Amnesty International a épinglé mercredi la réaction "honteuse" des pays européens à la crise des migrants ainsi que la réponse "liberticide" de la France aux attentats terroristes de 2015 dans son rapport annuel sur la situation des droits de l'Homme dans le monde.
Plutôt habituée à fustiger les dictatures pour leurs abus, l'organisation cible cette année le Vieux Continent, qui "se targue d'avoir le système de protection des droits le plus sophistiqué de la planète", selon son directeur pour l'Europe John Dalhusien. "C'est toujours le cas mais les jours où on pouvait croire cela comme acquis sont révolus", a-t-il déploré devant la presse.

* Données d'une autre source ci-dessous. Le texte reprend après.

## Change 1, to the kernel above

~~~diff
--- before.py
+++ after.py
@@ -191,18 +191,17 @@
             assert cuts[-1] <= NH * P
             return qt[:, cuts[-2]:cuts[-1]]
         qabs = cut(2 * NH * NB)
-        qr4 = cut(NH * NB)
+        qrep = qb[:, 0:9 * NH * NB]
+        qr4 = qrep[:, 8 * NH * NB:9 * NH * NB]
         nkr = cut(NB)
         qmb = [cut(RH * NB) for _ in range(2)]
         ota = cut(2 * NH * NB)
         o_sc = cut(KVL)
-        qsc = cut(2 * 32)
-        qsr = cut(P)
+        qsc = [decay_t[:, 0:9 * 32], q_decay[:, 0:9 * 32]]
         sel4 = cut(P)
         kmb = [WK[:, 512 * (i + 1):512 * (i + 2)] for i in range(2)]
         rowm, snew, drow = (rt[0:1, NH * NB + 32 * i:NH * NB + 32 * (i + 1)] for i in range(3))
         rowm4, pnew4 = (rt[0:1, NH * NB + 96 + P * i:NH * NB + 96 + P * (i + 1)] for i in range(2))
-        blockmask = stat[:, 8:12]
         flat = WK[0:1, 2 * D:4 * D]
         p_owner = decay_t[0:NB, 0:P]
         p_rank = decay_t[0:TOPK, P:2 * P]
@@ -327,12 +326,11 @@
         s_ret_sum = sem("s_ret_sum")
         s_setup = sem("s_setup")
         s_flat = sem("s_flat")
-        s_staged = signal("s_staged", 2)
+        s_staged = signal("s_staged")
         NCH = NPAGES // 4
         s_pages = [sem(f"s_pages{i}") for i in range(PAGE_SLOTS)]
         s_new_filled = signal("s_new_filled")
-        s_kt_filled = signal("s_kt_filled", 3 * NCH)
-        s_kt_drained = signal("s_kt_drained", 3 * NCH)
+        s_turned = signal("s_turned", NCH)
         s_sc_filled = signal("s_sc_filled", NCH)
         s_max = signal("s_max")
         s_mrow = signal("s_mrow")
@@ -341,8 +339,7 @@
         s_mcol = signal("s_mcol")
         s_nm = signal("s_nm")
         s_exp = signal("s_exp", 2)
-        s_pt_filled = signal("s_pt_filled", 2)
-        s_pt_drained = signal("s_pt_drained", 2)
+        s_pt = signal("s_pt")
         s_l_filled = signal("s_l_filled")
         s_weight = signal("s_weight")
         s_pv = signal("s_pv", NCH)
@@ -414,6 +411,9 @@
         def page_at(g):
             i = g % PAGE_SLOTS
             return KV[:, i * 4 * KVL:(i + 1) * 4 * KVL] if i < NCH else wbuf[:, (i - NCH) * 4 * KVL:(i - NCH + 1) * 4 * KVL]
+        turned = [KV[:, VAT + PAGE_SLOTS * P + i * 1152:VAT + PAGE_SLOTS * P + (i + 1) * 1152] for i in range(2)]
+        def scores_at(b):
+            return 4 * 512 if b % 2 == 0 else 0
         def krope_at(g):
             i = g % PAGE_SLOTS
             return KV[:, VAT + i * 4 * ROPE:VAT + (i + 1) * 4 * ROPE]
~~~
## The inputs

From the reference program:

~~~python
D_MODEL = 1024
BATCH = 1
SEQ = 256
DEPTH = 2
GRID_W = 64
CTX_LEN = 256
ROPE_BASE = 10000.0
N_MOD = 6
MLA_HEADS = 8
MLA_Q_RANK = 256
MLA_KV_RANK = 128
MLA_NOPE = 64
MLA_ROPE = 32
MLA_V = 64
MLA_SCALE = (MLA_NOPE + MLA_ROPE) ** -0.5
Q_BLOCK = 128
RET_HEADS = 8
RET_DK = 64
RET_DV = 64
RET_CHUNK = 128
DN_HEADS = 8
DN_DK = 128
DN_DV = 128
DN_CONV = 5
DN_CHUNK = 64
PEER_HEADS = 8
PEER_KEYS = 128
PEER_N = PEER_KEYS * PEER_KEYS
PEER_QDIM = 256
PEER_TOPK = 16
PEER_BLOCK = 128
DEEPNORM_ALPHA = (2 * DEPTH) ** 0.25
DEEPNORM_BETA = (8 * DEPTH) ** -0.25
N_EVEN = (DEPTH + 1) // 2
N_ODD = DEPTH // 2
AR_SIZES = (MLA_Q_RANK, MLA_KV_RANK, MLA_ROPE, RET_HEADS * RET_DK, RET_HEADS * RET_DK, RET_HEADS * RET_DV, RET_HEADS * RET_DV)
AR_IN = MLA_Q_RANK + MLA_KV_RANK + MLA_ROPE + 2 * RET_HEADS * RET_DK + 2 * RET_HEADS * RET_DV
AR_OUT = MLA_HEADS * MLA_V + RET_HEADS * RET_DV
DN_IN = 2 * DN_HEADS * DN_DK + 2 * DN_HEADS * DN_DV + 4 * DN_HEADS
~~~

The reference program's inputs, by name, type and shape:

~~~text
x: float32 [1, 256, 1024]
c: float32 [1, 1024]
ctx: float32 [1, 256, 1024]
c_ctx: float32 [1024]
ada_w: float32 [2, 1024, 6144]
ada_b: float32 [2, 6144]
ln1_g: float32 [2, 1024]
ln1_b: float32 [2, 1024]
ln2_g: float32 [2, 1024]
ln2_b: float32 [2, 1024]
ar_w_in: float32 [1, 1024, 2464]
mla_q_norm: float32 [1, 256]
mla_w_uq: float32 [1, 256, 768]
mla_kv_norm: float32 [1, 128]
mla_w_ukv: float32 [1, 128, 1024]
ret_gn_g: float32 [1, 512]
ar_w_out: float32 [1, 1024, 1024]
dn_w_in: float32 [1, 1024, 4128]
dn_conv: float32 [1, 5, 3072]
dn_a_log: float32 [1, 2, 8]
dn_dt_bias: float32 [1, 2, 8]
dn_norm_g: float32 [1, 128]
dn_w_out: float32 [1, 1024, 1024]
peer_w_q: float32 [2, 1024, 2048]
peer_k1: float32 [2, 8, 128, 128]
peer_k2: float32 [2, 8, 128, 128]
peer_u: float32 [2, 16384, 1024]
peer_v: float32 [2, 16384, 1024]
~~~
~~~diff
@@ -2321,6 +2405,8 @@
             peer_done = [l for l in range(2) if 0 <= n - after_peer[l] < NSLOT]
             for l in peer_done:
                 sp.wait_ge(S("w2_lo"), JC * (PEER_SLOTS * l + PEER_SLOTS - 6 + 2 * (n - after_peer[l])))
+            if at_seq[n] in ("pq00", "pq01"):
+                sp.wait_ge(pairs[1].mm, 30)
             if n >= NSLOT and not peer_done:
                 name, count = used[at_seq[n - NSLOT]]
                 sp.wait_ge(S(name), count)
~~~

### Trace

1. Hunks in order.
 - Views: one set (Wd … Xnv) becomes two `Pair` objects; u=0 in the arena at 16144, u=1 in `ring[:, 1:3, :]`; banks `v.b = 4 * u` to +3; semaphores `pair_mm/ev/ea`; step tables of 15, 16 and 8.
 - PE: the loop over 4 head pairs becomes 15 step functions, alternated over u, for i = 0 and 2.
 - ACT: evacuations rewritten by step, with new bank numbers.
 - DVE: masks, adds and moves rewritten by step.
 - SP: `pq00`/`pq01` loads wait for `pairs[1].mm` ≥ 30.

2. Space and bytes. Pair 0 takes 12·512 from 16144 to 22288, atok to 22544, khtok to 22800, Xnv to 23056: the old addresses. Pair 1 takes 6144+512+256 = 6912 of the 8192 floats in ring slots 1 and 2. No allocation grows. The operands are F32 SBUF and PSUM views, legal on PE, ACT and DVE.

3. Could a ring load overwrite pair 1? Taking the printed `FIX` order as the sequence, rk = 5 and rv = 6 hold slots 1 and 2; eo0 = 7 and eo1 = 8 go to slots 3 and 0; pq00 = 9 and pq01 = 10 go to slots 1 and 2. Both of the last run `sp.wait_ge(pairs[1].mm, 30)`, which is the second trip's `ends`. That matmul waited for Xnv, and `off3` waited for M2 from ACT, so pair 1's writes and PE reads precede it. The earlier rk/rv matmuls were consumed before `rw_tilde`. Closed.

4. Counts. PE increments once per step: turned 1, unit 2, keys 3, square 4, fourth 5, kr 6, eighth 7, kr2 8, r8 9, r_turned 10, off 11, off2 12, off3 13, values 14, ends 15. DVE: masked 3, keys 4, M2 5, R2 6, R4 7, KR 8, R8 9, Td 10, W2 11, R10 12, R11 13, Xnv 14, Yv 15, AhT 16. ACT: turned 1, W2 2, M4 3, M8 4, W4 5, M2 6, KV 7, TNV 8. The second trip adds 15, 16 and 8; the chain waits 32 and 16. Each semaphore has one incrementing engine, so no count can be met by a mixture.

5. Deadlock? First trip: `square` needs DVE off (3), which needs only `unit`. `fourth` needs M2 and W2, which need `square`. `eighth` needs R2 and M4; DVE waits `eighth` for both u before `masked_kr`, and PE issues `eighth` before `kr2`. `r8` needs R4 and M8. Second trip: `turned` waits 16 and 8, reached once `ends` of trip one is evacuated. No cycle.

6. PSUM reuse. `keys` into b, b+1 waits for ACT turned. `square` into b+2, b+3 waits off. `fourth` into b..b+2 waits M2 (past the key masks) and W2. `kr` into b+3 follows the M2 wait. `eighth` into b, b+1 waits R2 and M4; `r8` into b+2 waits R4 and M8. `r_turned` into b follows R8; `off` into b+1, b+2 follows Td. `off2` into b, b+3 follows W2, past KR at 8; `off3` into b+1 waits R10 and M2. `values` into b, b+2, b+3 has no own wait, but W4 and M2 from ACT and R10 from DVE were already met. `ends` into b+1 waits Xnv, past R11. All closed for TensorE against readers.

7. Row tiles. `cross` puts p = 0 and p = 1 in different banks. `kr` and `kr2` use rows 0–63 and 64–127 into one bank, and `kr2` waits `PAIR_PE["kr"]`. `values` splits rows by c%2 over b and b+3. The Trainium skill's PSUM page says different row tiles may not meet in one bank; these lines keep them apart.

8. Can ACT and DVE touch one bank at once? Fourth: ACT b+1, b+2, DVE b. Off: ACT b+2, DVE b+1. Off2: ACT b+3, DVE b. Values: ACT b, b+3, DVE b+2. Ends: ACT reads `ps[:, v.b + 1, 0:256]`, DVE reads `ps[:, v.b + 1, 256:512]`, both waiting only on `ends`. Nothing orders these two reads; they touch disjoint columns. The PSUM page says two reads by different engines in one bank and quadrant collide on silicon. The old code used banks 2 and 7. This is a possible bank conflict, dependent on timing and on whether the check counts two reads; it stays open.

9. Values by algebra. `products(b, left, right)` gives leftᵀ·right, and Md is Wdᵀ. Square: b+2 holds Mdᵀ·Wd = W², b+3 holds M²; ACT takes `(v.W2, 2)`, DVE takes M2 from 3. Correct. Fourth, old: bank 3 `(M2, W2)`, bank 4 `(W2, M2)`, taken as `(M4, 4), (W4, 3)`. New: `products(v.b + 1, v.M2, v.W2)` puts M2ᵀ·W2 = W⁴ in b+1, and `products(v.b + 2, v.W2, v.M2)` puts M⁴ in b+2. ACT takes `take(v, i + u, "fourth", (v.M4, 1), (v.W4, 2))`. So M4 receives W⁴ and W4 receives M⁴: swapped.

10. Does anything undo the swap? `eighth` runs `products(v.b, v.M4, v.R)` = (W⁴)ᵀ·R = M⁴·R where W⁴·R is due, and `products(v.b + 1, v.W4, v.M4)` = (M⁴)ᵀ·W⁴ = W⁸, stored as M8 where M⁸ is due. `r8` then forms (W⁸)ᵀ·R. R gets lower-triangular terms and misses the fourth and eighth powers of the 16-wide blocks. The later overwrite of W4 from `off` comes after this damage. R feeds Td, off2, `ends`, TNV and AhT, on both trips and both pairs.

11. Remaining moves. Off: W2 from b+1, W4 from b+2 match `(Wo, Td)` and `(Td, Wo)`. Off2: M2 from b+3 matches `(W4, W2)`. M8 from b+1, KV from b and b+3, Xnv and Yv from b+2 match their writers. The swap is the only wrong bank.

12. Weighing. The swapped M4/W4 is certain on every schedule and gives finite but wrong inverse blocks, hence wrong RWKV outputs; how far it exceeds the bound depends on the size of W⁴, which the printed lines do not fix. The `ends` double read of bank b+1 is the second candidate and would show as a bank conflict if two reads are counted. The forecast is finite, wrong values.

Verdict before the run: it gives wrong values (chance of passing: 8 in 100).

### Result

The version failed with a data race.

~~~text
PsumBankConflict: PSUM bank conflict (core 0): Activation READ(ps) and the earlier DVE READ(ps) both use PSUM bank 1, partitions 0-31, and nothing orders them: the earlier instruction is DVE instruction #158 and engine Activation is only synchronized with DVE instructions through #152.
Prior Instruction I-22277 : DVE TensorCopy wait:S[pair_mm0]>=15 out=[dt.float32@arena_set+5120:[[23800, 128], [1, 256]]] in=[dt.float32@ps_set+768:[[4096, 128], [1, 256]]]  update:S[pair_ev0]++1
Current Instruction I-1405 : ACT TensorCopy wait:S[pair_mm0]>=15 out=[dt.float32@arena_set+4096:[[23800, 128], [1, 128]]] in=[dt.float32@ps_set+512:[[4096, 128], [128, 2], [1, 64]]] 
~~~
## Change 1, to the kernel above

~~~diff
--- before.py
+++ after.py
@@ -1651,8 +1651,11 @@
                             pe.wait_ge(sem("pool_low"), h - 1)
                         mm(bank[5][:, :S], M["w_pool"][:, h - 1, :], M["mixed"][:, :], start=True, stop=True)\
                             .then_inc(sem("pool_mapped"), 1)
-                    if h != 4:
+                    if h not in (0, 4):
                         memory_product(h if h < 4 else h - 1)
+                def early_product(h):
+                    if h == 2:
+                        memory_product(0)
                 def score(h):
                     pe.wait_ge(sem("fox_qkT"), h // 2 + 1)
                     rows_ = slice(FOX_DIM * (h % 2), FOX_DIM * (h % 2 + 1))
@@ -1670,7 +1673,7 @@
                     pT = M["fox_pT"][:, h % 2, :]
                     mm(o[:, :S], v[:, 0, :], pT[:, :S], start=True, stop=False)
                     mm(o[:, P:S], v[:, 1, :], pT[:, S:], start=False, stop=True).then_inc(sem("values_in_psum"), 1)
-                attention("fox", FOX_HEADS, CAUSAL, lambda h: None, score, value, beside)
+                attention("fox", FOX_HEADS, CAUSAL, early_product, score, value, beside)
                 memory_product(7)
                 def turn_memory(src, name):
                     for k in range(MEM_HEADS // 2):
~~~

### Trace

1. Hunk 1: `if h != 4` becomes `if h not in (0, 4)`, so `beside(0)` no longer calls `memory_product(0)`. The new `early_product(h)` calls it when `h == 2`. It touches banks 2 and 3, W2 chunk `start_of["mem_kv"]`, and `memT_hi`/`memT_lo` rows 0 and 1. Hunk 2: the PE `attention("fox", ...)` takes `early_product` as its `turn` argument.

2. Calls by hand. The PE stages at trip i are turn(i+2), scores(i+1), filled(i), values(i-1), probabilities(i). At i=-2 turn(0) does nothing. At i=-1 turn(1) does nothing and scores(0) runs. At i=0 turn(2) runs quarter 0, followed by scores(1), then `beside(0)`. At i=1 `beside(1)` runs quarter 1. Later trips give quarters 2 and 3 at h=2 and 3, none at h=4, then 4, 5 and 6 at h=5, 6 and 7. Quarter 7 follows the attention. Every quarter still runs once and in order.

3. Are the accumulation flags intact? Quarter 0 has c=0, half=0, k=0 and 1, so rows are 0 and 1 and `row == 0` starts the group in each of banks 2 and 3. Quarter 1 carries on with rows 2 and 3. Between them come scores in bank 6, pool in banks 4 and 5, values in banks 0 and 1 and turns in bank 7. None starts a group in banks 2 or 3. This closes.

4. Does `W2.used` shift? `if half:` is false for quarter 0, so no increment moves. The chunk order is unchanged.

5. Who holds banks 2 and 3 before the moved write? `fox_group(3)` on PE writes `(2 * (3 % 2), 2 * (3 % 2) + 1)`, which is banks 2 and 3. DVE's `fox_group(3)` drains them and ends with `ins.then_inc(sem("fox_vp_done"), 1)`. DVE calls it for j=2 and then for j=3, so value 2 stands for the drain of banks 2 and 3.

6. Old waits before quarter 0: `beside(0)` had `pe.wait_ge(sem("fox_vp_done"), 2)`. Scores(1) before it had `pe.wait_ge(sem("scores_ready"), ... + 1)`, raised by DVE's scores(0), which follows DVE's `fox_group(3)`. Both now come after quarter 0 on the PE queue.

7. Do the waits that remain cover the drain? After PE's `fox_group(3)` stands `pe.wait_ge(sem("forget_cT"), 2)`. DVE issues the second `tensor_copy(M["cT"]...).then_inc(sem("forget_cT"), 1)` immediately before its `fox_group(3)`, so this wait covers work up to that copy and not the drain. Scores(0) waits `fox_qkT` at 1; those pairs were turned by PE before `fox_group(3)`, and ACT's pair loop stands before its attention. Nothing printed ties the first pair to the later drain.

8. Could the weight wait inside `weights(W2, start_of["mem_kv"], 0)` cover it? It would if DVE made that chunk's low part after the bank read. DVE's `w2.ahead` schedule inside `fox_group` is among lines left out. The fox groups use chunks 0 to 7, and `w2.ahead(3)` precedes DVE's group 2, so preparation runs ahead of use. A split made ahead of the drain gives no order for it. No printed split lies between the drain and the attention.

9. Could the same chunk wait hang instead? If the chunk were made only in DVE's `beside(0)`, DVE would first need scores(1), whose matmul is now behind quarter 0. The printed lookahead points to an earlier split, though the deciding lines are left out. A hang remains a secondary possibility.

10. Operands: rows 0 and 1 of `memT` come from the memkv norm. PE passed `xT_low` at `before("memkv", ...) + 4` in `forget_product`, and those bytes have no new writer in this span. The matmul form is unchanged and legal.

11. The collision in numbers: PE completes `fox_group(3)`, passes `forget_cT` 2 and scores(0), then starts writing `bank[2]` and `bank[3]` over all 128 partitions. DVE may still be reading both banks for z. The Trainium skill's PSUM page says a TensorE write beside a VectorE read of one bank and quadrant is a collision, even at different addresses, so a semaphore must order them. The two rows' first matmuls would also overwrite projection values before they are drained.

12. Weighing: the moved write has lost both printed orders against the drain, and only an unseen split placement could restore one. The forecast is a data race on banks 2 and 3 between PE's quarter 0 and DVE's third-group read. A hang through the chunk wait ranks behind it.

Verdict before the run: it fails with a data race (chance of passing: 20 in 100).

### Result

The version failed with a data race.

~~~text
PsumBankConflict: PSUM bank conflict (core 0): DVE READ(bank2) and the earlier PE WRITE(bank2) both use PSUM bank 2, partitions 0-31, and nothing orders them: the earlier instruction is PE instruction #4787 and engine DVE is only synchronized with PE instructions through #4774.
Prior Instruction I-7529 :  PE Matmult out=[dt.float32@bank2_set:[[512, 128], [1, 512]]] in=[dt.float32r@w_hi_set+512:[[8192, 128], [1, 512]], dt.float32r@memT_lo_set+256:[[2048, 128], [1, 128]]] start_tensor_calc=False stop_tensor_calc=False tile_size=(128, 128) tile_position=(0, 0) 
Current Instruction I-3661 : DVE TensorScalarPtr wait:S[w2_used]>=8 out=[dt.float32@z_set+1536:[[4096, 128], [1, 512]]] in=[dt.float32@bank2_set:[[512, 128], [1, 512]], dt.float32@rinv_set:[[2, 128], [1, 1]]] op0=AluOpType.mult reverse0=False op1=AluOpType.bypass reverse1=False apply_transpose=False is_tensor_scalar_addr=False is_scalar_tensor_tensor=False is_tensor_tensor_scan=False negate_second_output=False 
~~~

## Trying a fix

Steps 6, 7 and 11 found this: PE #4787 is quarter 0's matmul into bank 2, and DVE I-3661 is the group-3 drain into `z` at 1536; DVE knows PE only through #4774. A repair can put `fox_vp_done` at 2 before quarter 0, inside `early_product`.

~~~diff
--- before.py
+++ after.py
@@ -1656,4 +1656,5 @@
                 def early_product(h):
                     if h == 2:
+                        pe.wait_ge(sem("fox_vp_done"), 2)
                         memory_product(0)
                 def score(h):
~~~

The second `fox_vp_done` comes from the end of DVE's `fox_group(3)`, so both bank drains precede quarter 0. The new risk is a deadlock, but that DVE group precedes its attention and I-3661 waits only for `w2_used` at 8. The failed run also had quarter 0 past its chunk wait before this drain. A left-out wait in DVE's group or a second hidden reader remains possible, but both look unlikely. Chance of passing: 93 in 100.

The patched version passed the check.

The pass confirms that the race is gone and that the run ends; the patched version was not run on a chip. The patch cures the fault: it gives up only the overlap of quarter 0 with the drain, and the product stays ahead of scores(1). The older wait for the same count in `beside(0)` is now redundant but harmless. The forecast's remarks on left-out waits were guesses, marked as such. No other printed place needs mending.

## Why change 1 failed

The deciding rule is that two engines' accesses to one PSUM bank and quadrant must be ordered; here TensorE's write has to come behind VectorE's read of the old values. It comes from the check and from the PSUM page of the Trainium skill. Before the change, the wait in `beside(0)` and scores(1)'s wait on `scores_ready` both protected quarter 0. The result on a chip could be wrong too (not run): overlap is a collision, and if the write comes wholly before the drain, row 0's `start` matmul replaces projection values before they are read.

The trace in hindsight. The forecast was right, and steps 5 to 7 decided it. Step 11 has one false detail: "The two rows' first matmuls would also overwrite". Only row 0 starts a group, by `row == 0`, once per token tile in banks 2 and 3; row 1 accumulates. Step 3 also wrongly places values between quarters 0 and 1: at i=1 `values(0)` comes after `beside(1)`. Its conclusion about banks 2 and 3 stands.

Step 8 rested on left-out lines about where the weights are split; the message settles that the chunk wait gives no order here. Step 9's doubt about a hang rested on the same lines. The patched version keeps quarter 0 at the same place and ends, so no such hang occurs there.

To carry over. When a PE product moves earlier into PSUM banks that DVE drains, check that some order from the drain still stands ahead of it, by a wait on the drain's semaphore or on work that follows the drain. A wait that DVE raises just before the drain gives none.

Salil Shetty, le secrétaire général d'Amnesty, a qualifié de "honteuse" l'attitude des pays européens face à la crise des migrants qui fuient la guerre au Proche-Orient.
A lire aussi : L'Autriche instaure un quota journalier de migrants
"L'UE, qui compte plus de 500 millions d'habitants et qui constitue l'ensemble politique le plus riche de la planète, s'est singulièrement montrée incapable d'apporter une réponse cohérente, humaine et respectueuse des droits humains", insiste Amnesty dans son rapport. "Seule l'Allemagne a fait preuve d'une volonté politique à la mesure de l'importance du problème", estime l'ONG.
"La plupart des dirigeants européens ont préféré prêter l'oreille aux discours tonitruants hostiles aux immigrés, motivés par la peur de l'insécurité et d'une perte de souveraineté nationale. Résultat: les seules mesures sur lesquelles ils ont pu s'entendre sont celles qui visaient à renforcer la "forteresse Europe", ajoute-t-elle.
La France ciblée
Amnesty critique aussi la réponse politique aux attentats sanglants qui ont frappé Paris en janvier et en novembre 2015. Selon l'organisation, ces attaques "ont donné une nouvelle impulsion en France en particulier, mais également ailleurs en Europe, à toute une série de mesures représentant une menace pour les droits humains".
Dans le cadre de l'état d'urgence décrété depuis novembre par Paris, "les autorités françaises ont, en l'espace de quelques semaines, réalisé 2 700 perquisitions sans autorisation judiciaire, qui ont débouché sur l'ouverture de seulement deux informations judiciaires en lien avec des actes terroristes". "Tout au long de l'année, elles ont initié des poursuites contre des personnes accusées 'd'apologie du terrorisme', une infraction définie en termes vagues. Dans un certain nombre de cas, ces poursuites constituaient manifestement une atteinte au droit à la liberté d'expression", ajoute l'ONG.